2. Hechos Del expediente, se advierten como hechos relevantes los siguientes: 2.1. La Corporación de Abastos de Bogotá “CORABASTOS” instauró demanda civil en contra de la señora Myriam Morales de Morales y Atanasio Rodríguez Cely, con el fin de que se reivindicara el dominio que tenían sobre un inmueble. 2.2. La justicia ordinaria en las instancias correspondientes negaron las pretensiones de la demanda propuesta por “CORABASTOS” y fijaron las agencias

en derecho a favor de la parte vencedora. 2.3. Inconformes con la decisión que finalmente se adoptó en relación con el valor de las agencias en derecho reconocidas, la señora Myriam Morales de Morales interpuso demanda en ejercicio del medio de control de reparación directa, en contra de la Nación - Dirección Ejecutiva de Administración Judicial, con el fin de que se declarara patrimonialmente responsable a la entidad por los perjuicios materiales causados con ocasión del error judicial en el que había incurrido la Sala Civil del Tribunal Superior de Distrito Judicial, al momento de fijar las correspondientes agencias en derecho. 2.4. EL Tribunal Administrativo de Cundinamarca, Sección Tercera, Subsección “B”, en sentencia del 4 de julio de 2007, resolvió negar las pretensiones de la demanda. 2.4.1. Luego de analizar el momento procesal en el que se hizo la respectiva liquidación de las agencias en derecho, concluyó que el juez debió referirse a las normas aplicables y vigentes en el momento en el que se causó el derecho, esto es, el Decreto 2282 de 1989 y no la Ley 794 de 2003 como lo pretendía la parte actora, pues que esto iba en contra de la irretroactividad de la ley en materia civil. 2.4.2. Sostuvo además que la Sala Civil del Tribunal Superior de Distrito Judicial no tenía por qué tener en cuenta los frutos civiles y naturales, ni tomar un monto diverso al que en su momento se dispuso en la decisión de tutela adoptada en su momento. 2.5. La decisión se apeló ante el Consejo de Estado, Sección Tercera, Subsección “B”, que en sentencia del 11 de noviembre de 2016, confirmó la

decisión del tribunal. 2.5.1. La Sección Tercera de esta Corporación indicó que, las costas procesales que pueden fijarse a cargo de la parte derrotada - incluidas las agencias en derecho -, deben calcularse con base en la cuantía de las pretensiones, sin tener en cuenta los frutos, intereses, multas o perjuicios, con observancia también de las tarifas de abogados de que habla el numeral 3º del artículo 393 del CPC. 2.5.2. Dijo también que las tarifas de abogados que fueron utilizadas por la Sala Civil del Tribunal Superior de Bogotá eran plenamente vigentes para el caso y que eran las que se habían expedido para el momento en que se promovió la acción reivindicatoria de Corabastos en contra de la señora Myriam Morales de Morales.

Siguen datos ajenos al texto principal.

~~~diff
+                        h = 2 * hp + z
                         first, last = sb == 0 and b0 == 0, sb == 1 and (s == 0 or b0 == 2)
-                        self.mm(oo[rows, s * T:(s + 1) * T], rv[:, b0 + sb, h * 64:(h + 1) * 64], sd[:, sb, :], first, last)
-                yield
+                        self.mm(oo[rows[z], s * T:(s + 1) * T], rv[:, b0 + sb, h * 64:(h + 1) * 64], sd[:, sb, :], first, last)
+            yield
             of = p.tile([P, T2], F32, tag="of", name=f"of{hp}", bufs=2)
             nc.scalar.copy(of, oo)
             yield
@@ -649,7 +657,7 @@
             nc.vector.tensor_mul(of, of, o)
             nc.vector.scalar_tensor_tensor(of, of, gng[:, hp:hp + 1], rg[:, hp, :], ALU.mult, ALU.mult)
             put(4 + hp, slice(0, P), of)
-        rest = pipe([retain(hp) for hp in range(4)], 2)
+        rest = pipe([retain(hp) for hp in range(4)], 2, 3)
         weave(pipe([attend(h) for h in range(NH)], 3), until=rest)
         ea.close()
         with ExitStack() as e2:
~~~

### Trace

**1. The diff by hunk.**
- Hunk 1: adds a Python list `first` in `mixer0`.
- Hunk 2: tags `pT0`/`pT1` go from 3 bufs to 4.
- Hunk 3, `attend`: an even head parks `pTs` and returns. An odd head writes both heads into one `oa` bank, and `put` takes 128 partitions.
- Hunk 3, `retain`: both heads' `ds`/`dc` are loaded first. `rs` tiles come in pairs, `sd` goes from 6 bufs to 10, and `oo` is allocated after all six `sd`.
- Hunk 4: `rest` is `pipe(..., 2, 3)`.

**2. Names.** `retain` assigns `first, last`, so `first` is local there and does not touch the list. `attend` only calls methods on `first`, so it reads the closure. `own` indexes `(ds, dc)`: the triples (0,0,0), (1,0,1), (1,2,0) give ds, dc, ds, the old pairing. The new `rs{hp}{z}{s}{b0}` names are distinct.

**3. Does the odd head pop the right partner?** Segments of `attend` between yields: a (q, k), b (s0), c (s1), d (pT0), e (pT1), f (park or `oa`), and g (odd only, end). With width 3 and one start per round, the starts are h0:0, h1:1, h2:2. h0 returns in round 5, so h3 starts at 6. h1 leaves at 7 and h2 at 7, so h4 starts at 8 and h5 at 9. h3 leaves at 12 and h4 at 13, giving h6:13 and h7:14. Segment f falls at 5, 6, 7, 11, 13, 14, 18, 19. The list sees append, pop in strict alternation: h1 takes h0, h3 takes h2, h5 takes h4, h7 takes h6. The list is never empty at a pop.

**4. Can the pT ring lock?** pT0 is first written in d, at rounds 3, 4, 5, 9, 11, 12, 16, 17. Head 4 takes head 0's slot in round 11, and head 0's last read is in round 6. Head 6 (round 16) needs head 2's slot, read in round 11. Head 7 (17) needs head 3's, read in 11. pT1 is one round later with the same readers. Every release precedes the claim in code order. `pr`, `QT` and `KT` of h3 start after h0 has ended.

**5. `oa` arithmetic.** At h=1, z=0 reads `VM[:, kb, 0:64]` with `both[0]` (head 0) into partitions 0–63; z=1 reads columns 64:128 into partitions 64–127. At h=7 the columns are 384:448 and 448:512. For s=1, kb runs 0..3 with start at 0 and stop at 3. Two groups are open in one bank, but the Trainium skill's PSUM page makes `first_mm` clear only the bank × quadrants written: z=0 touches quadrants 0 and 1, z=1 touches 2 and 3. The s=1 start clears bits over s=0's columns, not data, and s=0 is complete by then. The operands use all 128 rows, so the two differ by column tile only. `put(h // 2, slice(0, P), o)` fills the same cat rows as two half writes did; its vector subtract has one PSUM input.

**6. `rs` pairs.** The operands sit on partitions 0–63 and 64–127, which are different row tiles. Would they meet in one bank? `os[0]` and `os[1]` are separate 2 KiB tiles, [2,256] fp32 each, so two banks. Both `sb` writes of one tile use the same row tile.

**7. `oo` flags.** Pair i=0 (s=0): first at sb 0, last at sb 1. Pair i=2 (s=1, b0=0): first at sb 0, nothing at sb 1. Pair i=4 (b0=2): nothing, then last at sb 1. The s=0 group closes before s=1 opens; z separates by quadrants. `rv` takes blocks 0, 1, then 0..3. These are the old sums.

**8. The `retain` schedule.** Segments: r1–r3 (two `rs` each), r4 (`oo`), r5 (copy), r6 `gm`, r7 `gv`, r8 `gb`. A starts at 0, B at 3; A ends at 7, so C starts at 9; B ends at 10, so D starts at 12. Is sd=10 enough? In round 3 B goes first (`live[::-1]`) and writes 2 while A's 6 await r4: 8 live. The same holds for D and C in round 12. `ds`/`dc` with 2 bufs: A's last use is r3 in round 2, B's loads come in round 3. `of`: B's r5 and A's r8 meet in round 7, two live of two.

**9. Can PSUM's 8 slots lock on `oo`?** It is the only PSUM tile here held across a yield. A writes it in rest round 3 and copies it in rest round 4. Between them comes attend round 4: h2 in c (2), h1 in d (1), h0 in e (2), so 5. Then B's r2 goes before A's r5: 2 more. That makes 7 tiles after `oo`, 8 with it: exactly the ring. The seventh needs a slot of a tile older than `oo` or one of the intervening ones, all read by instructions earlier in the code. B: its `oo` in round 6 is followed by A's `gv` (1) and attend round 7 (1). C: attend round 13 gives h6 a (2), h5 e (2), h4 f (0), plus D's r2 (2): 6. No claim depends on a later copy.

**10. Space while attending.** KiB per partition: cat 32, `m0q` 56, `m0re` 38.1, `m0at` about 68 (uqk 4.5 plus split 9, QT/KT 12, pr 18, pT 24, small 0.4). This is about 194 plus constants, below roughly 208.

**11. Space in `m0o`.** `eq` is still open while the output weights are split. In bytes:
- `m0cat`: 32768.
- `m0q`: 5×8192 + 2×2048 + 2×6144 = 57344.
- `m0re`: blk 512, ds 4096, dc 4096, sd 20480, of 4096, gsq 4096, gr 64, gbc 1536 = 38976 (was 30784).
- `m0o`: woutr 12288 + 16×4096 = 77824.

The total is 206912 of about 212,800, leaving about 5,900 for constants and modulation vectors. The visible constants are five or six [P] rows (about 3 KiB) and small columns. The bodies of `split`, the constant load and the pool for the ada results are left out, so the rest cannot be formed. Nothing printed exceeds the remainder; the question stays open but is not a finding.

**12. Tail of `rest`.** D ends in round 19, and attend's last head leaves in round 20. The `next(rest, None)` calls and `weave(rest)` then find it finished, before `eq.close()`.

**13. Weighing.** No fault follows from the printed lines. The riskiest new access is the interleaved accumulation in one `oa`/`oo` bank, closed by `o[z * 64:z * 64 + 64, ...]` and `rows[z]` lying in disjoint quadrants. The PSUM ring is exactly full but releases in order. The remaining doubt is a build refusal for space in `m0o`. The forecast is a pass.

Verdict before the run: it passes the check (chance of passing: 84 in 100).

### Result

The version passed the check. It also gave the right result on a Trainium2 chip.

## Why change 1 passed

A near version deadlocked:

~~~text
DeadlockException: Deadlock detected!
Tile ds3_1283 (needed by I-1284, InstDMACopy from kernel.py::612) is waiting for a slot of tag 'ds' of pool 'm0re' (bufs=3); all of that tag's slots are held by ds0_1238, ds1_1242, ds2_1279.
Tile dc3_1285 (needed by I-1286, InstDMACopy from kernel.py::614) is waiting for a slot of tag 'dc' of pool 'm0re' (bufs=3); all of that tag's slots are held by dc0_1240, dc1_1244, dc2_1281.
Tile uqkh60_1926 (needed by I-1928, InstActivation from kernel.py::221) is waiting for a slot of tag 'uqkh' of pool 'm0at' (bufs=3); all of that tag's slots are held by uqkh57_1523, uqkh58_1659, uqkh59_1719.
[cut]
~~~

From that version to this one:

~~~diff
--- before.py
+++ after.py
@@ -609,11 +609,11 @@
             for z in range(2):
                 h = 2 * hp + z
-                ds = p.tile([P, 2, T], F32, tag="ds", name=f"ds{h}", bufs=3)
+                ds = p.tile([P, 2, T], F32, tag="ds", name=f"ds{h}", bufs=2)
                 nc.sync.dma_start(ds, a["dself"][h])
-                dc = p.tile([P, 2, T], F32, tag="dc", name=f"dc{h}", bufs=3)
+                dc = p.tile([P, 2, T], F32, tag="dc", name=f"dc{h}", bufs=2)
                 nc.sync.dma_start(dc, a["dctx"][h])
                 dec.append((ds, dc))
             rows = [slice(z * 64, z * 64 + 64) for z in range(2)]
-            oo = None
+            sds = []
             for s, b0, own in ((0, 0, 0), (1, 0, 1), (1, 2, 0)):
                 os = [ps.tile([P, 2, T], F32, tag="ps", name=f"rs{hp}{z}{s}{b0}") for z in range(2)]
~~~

Además, que no podía perderse de vista que había una orden de tutela que había ordenado que la liquidación de costas se hiciera con base en los parámetros establecidos en el artículo 393 del CPC. 2.5.3. Que no había lugar a fijar agencias en derecho con base en el dictamen pericial mencionado por la demandante en reparación, ya que el juez de conocimiento había advertido razonablemente la existencia de un error grave en el mismo, lo que le permitía desestimar sus conclusiones. 2.6. La anterior decisión contó con un salvamento de voto, en el que se manifestó que se apartaba de la decisión en cuanto se liquidaron las agencias en derecho respectivas sin la indexación y que si bien los artículos 20 y 393 del CPC definen la estimación de la cuantía al tiempo de la demanda como uno de los criterios a tener en cuenta en la liquidación de las agencias en derecho, de ello no se sigue

que estas normas excluyan la aplicación del principio general de la indexación de las condenas en dinero, como ocurrió en el caso. 2.7. El 21 de noviembre de 2016, se desfijó el edicto por el que se notificó la providencia de la Sección Tercera, Subsección “B” del Consejo de Estado (fl. 318, expediente en préstamo).

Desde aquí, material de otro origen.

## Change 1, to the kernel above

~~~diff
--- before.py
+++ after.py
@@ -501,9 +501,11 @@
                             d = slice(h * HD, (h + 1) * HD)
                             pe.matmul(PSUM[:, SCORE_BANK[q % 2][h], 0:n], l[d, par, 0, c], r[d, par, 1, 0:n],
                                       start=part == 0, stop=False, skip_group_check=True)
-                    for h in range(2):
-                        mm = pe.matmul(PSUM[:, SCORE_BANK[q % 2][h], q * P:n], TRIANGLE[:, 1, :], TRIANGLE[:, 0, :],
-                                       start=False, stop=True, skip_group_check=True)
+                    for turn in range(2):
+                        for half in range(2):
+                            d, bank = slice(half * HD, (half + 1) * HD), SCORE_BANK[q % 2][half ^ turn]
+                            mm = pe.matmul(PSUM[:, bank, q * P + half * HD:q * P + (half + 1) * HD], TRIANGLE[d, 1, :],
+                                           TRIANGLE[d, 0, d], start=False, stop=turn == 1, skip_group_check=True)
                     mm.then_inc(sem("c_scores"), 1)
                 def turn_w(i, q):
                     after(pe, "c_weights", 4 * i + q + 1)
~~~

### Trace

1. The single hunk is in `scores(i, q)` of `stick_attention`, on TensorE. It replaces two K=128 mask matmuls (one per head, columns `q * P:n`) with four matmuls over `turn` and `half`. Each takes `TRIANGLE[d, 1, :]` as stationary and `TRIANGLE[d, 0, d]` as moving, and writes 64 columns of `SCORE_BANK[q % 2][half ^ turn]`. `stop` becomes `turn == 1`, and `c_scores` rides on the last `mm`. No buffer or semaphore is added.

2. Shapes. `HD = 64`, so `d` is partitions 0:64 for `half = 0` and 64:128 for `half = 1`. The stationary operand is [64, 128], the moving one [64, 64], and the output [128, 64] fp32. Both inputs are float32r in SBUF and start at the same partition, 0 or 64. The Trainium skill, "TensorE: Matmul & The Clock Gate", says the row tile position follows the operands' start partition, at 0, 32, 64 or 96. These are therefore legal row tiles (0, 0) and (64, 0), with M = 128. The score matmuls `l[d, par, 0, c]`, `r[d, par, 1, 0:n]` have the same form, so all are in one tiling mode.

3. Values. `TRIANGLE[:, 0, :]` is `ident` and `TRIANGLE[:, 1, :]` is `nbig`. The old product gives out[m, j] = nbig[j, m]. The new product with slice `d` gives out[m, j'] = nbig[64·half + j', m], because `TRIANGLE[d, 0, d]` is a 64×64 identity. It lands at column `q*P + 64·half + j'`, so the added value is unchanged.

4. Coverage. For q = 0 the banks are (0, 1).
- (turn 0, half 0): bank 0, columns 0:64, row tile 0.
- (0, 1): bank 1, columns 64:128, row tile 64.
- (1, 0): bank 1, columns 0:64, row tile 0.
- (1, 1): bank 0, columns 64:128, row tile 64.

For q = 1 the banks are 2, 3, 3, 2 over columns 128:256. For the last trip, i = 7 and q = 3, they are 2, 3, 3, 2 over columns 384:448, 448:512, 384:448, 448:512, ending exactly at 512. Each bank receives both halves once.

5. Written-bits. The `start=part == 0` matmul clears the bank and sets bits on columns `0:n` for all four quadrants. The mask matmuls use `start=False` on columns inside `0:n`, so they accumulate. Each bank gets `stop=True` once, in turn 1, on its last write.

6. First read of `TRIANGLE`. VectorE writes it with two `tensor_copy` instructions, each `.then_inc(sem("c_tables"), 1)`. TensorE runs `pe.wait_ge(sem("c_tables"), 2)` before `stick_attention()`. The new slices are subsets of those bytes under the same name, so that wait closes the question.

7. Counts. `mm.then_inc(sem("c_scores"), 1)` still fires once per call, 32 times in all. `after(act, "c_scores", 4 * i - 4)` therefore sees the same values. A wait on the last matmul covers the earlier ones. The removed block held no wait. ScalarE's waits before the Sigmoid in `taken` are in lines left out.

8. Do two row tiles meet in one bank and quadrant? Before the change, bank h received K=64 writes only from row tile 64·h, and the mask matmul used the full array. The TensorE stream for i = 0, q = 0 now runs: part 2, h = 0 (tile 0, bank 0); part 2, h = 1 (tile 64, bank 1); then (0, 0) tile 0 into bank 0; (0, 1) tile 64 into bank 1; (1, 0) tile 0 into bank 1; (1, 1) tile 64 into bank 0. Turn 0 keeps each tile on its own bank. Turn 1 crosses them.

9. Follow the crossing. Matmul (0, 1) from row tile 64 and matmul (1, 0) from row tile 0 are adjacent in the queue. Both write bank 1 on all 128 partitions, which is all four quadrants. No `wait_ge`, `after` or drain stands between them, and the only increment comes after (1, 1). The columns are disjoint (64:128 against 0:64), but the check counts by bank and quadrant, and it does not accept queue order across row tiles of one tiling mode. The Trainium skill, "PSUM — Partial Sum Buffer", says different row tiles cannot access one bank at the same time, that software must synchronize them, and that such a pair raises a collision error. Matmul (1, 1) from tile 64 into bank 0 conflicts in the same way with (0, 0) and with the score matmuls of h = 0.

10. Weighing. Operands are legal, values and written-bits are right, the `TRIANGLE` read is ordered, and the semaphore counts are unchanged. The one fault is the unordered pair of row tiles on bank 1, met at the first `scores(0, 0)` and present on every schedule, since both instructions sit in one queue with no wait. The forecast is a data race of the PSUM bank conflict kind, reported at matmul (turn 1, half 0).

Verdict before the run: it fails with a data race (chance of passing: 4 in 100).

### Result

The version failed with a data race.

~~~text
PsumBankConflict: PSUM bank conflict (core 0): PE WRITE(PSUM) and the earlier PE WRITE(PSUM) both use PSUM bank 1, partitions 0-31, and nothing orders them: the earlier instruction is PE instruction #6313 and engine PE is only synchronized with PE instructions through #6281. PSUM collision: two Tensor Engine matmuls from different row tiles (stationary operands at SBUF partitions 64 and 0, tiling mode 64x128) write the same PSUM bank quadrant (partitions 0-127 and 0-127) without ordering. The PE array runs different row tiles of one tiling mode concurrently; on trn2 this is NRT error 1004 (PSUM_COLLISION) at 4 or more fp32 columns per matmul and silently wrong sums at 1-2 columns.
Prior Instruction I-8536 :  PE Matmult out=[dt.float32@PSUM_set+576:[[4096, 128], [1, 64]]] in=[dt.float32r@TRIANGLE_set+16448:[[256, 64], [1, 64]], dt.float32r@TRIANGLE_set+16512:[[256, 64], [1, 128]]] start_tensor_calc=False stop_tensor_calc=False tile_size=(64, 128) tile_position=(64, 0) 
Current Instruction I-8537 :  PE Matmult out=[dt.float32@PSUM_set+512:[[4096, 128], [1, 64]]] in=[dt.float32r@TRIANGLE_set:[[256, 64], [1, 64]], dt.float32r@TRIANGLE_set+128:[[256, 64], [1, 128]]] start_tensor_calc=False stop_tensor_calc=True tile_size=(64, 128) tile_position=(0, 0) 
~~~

3. Fundamentos de la acción Propuso la existencia de un defecto sustantivo. Dijo que las autoridades judiciales accionadas fundamentaron sus providencias en normas ya derogadas, pues que ordenaron liquidar las agencias en derecho reclamadas, en resoluciones del Colegio de Abogados de Bogotá y del Colegio Nacional de Abogados, pese a que en el año 2003, dichas resoluciones fueron derogadas taxativamente por el artículo 393, inciso 3º del CPC, modificado por el artículo 43 de la Ley 794 de 2003 y por el Acuerdo 1887 de 2003.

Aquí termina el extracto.